Stored data

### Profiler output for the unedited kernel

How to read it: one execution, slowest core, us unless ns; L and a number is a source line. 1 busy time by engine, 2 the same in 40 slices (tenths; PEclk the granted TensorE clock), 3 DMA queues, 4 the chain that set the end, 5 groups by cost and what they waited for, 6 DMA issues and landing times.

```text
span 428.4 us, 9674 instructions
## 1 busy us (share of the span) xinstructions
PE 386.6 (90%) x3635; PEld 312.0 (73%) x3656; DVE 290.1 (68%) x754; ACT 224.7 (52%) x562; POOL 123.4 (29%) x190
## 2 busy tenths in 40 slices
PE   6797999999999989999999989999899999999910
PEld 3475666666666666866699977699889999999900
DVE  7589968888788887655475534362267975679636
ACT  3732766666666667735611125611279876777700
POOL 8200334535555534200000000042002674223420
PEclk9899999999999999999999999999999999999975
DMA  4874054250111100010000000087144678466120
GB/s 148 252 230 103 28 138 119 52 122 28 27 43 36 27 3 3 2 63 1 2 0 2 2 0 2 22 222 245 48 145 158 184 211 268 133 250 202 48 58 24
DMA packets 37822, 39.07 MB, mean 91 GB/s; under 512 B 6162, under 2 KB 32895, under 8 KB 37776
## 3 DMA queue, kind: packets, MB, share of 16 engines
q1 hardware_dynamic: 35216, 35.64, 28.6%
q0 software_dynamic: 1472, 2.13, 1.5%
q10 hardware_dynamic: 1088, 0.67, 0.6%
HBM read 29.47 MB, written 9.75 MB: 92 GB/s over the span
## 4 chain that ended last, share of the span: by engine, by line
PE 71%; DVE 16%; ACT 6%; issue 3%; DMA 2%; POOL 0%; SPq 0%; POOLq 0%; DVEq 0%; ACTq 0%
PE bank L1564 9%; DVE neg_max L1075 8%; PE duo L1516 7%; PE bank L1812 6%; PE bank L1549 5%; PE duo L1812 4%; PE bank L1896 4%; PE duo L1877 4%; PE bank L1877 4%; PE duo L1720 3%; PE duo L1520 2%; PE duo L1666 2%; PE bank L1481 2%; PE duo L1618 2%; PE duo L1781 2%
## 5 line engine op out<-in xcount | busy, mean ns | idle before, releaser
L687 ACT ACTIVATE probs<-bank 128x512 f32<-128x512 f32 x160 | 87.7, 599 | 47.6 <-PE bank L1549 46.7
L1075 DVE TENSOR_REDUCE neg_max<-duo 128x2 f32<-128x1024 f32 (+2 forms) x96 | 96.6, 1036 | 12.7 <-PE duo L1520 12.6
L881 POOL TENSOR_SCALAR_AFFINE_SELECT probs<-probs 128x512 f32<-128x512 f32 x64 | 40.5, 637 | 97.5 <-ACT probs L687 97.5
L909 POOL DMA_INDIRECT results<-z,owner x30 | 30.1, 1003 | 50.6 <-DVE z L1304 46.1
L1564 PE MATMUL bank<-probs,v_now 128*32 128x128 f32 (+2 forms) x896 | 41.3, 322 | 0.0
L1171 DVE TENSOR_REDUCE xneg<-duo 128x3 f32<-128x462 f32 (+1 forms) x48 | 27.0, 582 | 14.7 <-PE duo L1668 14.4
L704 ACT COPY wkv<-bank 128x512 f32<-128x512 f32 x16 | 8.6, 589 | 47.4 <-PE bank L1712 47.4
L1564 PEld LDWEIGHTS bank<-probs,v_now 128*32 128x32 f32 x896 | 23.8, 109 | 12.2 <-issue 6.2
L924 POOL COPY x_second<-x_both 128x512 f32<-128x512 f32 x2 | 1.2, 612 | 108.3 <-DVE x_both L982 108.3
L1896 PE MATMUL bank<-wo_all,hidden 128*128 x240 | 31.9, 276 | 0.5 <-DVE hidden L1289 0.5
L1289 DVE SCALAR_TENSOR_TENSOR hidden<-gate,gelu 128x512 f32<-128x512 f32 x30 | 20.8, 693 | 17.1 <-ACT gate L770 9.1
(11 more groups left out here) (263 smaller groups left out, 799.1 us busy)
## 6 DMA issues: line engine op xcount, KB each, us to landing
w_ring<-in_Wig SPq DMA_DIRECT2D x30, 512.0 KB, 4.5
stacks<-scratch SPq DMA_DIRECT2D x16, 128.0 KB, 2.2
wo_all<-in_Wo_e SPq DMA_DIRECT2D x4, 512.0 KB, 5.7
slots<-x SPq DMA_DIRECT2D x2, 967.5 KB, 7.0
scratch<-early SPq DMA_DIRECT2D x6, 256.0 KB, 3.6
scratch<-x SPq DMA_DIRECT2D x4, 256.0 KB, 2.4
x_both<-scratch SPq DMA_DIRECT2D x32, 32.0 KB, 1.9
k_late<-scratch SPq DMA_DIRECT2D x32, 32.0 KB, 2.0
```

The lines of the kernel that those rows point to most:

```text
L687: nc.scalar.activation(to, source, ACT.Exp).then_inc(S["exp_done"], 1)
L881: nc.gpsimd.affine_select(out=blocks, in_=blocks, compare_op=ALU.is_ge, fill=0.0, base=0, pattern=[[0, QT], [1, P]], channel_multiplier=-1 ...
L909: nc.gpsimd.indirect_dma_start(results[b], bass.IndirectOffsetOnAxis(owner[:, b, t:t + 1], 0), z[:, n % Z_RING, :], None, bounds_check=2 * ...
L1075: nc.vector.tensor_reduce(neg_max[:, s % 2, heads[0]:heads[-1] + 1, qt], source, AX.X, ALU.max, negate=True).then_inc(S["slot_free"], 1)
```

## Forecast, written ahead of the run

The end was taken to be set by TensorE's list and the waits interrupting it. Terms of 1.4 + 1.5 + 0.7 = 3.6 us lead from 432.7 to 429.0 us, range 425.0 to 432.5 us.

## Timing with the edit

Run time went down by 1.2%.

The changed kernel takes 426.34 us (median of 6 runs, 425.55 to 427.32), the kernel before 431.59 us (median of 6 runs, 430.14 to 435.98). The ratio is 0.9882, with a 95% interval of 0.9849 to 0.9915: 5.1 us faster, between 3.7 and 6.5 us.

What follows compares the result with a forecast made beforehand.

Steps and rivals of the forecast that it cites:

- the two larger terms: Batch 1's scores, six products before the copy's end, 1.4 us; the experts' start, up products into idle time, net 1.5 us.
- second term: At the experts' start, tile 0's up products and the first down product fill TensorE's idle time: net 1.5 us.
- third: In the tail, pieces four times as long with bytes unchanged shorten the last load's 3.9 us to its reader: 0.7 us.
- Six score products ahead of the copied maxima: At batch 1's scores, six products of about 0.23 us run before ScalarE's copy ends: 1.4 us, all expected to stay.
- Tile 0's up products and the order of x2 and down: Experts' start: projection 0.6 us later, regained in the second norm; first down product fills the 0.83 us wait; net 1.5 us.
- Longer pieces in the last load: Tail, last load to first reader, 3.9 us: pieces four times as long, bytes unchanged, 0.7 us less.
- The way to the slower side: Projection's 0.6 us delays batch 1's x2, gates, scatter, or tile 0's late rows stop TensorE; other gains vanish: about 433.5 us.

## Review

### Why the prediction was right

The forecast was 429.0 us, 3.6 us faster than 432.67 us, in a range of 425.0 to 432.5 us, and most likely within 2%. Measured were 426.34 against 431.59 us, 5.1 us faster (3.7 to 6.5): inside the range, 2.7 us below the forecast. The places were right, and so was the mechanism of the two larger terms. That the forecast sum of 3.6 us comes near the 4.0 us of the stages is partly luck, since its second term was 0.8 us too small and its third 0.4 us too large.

==

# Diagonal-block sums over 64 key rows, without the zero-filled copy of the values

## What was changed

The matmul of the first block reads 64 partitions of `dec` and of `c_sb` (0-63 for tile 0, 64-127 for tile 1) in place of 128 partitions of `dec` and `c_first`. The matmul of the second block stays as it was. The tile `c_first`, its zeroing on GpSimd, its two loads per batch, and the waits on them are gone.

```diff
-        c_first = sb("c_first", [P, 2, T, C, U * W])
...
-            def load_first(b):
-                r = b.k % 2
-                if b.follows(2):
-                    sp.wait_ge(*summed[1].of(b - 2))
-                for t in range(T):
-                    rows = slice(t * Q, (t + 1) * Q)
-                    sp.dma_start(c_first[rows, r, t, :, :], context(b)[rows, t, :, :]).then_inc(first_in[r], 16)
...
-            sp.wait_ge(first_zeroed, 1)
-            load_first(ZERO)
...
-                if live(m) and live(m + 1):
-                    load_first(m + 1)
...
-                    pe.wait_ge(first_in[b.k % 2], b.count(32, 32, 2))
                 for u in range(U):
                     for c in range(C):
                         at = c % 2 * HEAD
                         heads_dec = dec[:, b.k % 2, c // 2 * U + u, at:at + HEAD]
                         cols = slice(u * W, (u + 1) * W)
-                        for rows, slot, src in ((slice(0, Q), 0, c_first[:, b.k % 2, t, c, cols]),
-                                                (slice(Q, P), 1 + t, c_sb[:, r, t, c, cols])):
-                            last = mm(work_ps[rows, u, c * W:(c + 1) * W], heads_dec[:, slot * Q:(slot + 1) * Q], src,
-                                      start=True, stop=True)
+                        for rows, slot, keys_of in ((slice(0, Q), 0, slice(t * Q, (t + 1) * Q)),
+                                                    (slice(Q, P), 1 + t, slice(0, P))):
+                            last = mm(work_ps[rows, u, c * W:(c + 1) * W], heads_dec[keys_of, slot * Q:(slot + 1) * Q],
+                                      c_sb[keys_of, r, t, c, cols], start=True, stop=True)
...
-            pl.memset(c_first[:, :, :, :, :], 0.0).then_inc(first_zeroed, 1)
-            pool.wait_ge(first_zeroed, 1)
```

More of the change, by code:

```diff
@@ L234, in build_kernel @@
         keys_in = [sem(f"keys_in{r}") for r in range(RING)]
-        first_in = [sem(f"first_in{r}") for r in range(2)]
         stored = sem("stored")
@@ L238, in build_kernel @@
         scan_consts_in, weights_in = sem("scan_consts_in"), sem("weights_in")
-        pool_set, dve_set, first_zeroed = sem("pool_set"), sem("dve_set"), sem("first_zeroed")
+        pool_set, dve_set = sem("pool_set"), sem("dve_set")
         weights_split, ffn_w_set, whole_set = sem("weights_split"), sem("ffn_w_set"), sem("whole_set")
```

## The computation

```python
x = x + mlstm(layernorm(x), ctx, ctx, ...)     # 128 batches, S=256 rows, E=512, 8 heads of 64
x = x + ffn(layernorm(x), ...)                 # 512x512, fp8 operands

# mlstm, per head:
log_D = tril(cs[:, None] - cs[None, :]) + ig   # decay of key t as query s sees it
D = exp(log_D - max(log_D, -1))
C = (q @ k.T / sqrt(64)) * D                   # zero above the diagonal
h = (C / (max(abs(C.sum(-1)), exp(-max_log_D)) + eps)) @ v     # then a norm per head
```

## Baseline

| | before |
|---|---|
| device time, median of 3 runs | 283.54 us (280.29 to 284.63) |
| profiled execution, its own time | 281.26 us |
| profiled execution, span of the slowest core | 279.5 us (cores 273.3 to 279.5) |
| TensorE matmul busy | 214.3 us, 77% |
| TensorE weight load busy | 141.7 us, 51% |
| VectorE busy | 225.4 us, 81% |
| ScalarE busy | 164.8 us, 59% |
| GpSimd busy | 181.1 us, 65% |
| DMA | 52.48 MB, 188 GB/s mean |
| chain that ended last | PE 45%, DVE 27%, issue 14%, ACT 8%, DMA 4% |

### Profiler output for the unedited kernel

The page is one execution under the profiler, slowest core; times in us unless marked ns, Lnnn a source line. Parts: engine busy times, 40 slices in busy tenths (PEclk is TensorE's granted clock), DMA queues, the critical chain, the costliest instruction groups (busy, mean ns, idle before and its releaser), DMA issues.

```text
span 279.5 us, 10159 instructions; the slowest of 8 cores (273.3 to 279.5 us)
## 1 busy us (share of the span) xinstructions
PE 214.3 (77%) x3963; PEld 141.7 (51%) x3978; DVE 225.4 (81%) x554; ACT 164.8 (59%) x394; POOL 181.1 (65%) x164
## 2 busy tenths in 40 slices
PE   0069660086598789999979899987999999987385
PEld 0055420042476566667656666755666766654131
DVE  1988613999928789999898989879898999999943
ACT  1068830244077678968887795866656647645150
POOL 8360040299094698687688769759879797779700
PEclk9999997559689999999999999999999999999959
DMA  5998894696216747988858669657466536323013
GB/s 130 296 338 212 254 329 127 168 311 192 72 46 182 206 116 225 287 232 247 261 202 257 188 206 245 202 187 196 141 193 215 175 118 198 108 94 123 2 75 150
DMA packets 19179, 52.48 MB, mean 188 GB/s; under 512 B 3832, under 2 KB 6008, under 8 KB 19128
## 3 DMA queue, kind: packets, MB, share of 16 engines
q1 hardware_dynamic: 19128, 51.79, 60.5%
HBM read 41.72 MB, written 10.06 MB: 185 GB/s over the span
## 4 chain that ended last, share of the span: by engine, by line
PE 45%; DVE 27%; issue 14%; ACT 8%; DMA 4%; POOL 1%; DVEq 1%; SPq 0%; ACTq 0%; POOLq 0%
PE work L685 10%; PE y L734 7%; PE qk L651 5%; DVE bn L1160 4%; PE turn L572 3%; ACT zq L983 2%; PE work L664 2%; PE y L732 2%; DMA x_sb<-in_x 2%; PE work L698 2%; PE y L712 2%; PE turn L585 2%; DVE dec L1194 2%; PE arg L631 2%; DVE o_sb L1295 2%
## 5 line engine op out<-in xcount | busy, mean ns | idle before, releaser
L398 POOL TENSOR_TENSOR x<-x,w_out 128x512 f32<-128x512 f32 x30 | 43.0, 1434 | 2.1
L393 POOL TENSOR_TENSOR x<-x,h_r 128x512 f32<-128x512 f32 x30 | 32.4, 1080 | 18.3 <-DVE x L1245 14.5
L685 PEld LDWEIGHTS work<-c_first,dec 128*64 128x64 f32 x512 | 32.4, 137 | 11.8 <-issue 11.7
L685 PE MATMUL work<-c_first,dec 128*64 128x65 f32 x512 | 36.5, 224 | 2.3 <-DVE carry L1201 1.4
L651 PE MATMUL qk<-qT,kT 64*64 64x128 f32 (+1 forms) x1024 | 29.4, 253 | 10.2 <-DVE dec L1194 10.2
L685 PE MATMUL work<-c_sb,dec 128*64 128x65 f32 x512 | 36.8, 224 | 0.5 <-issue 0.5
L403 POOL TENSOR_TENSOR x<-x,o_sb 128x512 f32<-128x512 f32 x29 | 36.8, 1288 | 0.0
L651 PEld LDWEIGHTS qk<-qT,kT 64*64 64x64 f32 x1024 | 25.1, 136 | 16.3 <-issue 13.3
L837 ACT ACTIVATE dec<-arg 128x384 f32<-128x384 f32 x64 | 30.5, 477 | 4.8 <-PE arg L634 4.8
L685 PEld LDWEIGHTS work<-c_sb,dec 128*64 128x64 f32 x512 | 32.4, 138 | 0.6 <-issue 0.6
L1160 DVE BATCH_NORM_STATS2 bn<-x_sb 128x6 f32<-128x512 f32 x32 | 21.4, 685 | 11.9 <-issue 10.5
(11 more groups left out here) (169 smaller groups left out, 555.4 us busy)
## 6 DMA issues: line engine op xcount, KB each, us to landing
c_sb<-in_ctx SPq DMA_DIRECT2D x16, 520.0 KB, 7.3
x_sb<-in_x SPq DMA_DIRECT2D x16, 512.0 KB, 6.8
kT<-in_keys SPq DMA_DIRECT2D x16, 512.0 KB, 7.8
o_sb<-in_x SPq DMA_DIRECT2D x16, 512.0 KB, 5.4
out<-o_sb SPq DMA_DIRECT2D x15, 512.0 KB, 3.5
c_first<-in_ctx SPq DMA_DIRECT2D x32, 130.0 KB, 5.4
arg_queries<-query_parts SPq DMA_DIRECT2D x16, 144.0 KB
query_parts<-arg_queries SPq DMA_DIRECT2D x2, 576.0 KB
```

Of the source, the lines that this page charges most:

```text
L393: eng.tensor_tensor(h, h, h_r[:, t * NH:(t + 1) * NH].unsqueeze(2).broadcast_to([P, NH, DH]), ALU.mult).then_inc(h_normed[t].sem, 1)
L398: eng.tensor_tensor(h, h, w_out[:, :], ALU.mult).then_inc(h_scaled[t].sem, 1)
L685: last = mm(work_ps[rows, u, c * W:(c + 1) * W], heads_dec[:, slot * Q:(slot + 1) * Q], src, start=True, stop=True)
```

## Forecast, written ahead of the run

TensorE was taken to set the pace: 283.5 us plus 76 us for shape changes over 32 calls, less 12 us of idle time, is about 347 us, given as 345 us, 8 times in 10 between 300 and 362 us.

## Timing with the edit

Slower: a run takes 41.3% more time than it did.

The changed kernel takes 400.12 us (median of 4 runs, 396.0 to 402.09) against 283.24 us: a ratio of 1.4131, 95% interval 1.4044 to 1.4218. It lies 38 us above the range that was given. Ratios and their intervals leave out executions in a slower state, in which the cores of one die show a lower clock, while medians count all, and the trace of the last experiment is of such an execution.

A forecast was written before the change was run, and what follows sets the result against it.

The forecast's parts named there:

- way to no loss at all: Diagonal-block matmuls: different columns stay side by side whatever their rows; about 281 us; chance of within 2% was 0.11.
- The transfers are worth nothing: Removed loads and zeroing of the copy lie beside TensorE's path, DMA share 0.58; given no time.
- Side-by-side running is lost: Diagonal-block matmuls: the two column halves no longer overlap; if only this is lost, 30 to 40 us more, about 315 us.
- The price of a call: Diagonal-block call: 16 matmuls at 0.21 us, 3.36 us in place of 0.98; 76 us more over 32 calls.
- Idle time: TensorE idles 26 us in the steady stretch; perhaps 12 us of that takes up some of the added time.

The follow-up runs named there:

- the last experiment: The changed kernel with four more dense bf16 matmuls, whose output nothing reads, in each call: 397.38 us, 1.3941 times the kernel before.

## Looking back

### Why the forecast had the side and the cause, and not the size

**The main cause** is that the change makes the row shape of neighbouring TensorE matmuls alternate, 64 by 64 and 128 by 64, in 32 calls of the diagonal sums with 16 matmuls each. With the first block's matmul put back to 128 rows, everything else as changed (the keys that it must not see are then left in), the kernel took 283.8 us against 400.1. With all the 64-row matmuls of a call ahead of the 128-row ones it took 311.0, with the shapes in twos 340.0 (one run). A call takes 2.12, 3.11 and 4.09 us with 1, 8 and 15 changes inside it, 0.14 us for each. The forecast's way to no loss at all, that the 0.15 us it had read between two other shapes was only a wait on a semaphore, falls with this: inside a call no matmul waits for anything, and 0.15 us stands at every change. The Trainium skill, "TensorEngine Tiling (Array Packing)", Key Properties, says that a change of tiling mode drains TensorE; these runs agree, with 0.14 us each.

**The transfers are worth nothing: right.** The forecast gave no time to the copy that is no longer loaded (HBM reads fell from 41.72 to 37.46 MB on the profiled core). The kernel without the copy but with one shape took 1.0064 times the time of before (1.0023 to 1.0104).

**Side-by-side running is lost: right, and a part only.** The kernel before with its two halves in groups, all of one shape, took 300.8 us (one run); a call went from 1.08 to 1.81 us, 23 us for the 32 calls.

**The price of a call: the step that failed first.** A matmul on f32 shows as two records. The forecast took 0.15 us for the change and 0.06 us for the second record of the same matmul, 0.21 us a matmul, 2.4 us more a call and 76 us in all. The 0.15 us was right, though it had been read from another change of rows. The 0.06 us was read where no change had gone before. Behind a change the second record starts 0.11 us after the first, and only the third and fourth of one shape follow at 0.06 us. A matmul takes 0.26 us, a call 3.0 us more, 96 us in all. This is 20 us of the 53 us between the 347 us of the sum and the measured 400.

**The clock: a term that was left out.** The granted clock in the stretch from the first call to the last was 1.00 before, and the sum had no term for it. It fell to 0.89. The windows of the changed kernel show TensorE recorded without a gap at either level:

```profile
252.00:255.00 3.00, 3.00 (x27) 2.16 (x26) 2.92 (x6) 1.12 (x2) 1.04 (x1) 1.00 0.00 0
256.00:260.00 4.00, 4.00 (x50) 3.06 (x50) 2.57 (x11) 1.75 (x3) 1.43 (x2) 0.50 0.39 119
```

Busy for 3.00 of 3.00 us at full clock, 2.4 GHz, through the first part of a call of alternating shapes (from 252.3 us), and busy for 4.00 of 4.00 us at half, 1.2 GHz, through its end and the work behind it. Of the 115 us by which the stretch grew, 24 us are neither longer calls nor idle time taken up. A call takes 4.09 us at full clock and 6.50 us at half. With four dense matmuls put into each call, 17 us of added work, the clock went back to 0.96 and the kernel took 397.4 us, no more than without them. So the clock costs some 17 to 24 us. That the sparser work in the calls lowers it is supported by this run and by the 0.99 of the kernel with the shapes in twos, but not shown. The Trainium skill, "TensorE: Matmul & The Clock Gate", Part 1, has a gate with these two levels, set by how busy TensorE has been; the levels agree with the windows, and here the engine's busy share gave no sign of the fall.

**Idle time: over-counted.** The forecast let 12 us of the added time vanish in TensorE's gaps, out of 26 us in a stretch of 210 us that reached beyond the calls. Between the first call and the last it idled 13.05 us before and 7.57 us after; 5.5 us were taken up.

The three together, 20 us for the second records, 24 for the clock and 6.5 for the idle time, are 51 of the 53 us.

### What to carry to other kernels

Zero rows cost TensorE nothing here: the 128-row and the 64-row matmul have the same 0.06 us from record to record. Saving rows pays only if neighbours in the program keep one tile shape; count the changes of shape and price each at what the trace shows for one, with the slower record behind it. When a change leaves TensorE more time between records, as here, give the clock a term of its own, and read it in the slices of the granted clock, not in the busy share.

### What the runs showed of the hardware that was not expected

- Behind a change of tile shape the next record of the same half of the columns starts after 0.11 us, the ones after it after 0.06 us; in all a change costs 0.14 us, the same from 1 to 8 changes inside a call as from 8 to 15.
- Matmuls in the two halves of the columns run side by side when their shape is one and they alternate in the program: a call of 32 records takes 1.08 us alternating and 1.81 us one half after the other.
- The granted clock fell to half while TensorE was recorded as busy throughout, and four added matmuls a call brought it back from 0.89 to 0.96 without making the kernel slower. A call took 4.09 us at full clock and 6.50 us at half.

## What the task requires
Check each line of the records for the word "lost", and show the lines that contain it.

## Written response
- Side-by-side running is lost: Diagonal-block matmuls: the two column halves no longer overlap; if only this is lost, 30 to 40 us more, about 315 us.
**Side-by-side running is lost: right, and a part only.** The kernel before with its two halves in groups, all of one shape, took 300.8 us (one run); a call went from 1.08 to 1.81 us, 23 us for the 32 calls.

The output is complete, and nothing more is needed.